> [THE DATA]
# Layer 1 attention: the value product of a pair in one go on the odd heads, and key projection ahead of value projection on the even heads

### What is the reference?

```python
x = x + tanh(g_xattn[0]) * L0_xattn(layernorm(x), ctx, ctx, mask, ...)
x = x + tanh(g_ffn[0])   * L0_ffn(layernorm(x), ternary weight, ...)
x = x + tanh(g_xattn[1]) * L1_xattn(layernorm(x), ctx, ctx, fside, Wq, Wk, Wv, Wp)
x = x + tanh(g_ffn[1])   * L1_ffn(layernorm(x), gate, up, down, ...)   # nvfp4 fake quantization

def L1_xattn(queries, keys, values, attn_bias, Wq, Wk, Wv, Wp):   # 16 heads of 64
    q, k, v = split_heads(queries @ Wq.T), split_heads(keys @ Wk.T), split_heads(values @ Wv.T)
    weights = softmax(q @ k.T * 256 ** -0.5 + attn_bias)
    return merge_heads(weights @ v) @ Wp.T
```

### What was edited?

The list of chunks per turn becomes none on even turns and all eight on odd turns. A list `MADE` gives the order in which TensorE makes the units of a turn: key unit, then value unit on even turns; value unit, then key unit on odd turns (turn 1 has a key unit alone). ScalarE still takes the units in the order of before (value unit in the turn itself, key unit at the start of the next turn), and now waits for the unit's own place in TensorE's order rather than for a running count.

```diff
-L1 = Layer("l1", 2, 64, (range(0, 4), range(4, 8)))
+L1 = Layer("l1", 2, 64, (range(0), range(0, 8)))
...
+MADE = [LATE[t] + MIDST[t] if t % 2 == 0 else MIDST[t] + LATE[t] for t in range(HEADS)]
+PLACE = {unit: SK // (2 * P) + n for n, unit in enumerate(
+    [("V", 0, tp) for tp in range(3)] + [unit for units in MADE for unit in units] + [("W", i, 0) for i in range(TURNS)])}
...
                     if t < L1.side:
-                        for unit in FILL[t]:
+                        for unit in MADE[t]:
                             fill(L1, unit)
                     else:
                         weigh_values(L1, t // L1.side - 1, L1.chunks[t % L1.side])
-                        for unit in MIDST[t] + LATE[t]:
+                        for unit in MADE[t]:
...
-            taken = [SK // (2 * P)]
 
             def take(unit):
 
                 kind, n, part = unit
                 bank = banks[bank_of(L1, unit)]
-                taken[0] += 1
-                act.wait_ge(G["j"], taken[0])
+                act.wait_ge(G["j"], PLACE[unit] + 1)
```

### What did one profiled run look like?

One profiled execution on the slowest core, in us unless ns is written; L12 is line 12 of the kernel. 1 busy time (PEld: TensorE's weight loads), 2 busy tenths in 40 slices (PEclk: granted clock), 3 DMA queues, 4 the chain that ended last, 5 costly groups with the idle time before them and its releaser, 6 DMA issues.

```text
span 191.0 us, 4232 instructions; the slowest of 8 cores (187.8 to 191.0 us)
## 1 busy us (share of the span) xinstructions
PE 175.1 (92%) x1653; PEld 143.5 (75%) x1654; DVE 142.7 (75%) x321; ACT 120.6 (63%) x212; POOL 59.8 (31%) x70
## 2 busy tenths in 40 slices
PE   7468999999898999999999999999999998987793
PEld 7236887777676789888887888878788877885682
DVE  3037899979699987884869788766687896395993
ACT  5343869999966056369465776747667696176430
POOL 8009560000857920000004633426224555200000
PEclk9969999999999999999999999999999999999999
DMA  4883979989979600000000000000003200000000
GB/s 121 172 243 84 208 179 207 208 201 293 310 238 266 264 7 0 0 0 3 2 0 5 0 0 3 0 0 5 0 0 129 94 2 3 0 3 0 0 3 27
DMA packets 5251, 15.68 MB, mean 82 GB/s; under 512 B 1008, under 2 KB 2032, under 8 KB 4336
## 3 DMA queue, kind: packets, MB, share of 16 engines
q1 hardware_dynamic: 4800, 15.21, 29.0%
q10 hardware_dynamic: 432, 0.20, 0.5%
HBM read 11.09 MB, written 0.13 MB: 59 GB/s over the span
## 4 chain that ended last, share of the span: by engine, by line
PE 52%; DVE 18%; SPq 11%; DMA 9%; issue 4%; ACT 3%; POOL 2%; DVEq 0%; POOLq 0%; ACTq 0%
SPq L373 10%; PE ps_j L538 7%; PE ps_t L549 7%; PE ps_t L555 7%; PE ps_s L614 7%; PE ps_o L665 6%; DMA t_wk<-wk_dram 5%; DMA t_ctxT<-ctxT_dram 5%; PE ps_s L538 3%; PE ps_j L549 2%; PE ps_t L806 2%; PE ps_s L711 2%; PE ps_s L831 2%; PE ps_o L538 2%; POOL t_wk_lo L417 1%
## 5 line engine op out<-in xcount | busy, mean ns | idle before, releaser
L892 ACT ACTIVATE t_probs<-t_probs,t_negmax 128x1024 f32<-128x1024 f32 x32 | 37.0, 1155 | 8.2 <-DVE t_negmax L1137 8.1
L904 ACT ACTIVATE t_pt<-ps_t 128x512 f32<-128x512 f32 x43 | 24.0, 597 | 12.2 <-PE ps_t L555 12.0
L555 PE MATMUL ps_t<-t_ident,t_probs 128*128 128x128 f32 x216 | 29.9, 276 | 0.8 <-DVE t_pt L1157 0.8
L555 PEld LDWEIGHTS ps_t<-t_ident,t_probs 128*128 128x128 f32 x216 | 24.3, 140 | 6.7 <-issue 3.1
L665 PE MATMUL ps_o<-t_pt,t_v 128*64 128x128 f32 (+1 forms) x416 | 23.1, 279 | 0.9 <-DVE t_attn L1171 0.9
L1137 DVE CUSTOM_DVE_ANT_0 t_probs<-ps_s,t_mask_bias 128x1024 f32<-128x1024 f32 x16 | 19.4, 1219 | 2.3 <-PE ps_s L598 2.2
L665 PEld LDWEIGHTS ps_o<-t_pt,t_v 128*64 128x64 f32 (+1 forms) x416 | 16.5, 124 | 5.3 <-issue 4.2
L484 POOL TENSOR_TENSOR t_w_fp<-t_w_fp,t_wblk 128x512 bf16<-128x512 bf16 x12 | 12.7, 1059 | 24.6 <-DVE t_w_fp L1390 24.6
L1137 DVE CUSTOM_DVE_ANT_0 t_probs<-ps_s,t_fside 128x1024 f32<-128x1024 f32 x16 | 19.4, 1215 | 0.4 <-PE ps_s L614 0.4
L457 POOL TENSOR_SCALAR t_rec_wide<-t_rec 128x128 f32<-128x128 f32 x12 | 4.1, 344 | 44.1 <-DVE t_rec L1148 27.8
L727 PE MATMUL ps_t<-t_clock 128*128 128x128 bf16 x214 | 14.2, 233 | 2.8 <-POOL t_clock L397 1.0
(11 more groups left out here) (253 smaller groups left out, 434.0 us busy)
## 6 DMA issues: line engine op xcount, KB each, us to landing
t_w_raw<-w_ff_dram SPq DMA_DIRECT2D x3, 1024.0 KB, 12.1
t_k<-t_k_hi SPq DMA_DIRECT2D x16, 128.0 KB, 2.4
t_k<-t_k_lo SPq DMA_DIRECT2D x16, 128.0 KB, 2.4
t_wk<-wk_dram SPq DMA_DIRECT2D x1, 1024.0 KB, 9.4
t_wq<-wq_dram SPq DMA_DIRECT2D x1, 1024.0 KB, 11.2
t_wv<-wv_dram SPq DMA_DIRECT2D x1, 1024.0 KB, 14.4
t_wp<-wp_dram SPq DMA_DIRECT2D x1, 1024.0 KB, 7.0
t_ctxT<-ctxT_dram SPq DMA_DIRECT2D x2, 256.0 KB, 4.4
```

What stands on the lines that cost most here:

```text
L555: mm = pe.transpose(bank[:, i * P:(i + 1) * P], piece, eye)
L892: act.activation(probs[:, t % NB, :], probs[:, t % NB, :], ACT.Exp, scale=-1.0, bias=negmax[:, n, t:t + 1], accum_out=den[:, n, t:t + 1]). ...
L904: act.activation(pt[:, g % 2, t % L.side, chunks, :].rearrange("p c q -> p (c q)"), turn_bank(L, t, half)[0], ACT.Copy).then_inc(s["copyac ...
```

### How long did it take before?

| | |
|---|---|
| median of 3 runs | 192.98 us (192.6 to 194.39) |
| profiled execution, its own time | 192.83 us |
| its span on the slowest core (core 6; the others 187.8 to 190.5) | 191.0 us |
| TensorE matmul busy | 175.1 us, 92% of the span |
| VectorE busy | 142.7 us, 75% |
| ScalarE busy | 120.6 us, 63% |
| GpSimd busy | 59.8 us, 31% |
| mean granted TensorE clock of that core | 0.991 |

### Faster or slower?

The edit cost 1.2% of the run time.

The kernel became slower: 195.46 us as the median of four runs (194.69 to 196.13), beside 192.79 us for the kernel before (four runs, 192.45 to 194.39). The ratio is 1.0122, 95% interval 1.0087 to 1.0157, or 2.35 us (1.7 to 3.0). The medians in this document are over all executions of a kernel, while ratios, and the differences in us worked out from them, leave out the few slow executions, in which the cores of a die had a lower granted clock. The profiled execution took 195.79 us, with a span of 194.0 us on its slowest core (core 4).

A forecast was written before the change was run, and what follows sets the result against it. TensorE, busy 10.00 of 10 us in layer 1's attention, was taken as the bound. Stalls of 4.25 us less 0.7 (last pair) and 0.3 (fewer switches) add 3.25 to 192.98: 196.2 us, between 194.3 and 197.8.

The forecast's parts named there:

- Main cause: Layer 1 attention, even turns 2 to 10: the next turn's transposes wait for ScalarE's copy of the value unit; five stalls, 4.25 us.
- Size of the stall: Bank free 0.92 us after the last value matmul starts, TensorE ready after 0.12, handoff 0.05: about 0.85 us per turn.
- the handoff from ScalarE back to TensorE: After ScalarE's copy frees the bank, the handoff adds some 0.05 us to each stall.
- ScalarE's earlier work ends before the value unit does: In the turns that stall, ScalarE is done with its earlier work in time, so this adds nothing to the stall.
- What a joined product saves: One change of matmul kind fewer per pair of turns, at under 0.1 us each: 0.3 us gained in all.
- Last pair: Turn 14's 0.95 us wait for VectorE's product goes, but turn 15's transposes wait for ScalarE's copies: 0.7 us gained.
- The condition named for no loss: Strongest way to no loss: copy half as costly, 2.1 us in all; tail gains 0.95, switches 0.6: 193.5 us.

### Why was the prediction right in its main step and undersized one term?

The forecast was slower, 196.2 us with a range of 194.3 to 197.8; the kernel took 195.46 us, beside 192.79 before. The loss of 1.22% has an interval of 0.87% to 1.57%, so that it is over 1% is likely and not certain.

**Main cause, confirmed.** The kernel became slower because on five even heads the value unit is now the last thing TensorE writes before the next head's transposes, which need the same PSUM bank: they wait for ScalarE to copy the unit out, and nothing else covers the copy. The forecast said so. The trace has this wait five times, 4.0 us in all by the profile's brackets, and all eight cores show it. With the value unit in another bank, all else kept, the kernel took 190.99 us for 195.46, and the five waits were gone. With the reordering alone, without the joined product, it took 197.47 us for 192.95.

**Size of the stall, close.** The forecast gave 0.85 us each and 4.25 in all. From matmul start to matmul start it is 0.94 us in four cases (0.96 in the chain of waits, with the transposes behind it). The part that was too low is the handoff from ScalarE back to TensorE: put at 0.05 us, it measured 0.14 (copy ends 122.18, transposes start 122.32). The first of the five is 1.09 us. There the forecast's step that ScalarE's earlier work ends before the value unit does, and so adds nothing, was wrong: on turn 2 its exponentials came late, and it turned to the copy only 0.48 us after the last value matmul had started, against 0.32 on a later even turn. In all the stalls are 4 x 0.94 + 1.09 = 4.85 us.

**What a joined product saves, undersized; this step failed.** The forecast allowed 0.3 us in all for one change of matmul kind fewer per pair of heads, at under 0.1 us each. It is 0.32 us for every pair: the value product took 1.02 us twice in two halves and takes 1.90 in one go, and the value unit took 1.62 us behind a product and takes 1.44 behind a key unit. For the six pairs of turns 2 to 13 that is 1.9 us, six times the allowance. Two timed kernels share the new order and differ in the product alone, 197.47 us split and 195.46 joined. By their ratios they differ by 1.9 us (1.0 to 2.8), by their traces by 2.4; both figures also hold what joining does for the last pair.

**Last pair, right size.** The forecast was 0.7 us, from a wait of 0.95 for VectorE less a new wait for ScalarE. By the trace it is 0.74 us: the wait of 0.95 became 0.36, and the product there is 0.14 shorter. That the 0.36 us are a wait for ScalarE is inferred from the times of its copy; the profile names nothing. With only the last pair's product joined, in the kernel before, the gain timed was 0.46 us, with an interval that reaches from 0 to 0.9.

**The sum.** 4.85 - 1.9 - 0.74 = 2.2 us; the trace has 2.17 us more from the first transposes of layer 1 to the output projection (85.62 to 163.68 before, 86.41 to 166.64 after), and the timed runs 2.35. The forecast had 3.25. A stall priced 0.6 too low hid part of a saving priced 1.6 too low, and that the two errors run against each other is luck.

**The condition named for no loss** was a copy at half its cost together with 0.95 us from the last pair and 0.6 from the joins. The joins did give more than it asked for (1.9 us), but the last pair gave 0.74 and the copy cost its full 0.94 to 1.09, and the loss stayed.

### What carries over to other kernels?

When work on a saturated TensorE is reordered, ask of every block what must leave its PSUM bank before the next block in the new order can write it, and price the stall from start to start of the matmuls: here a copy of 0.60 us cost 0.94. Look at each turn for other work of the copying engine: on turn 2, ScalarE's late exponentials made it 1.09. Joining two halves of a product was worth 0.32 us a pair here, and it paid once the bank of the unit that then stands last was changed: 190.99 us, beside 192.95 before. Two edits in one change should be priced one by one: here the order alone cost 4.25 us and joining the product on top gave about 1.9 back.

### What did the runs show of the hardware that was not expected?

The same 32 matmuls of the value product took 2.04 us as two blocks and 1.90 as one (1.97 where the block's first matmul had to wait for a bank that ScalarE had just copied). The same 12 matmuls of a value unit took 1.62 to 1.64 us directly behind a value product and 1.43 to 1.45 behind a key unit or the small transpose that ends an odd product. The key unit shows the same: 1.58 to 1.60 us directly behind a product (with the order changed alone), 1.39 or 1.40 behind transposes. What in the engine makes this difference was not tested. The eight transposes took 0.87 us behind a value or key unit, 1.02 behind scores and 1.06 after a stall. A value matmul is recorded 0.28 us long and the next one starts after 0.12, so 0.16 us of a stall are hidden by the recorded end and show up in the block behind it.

> [TASK TO CARRY OUT]
In the listing above, find the line with "us for 192.95." and the line with "1.09 = 4.85 us.", then print exactly those lines and every line between them.

> [TASK SOLUTION]
**Main cause, confirmed.** The kernel became slower because on five even heads the value unit is now the last thing TensorE writes before the next head's transposes, which need the same PSUM bank: they wait for ScalarE to copy the unit out, and nothing else covers the copy. The forecast said so. The trace has this wait five times, 4.0 us in all by the profile's brackets, and all eight cores show it. With the value unit in another bank, all else kept, the kernel took 190.99 us for 195.46, and the five waits were gone. With the reordering alone, without the joined product, it took 197.47 us for 192.95.

**Size of the stall, close.** The forecast gave 0.85 us each and 4.25 in all. From matmul start to matmul start it is 0.94 us in four cases (0.96 in the chain of waits, with the transposes behind it). The part that was too low is the handoff from ScalarE back to TensorE: put at 0.05 us, it measured 0.14 (copy ends 122.18, transposes start 122.32). The first of the five is 1.09 us. There the forecast's step that ScalarE's earlier work ends before the value unit does, and so adds nothing, was wrong: on turn 2 its exponentials came late, and it turned to the copy only 0.48 us after the last value matmul had started, against 0.32 on a later even turn. In all the stalls are 4 x 0.94 + 1.09 = 4.85 us.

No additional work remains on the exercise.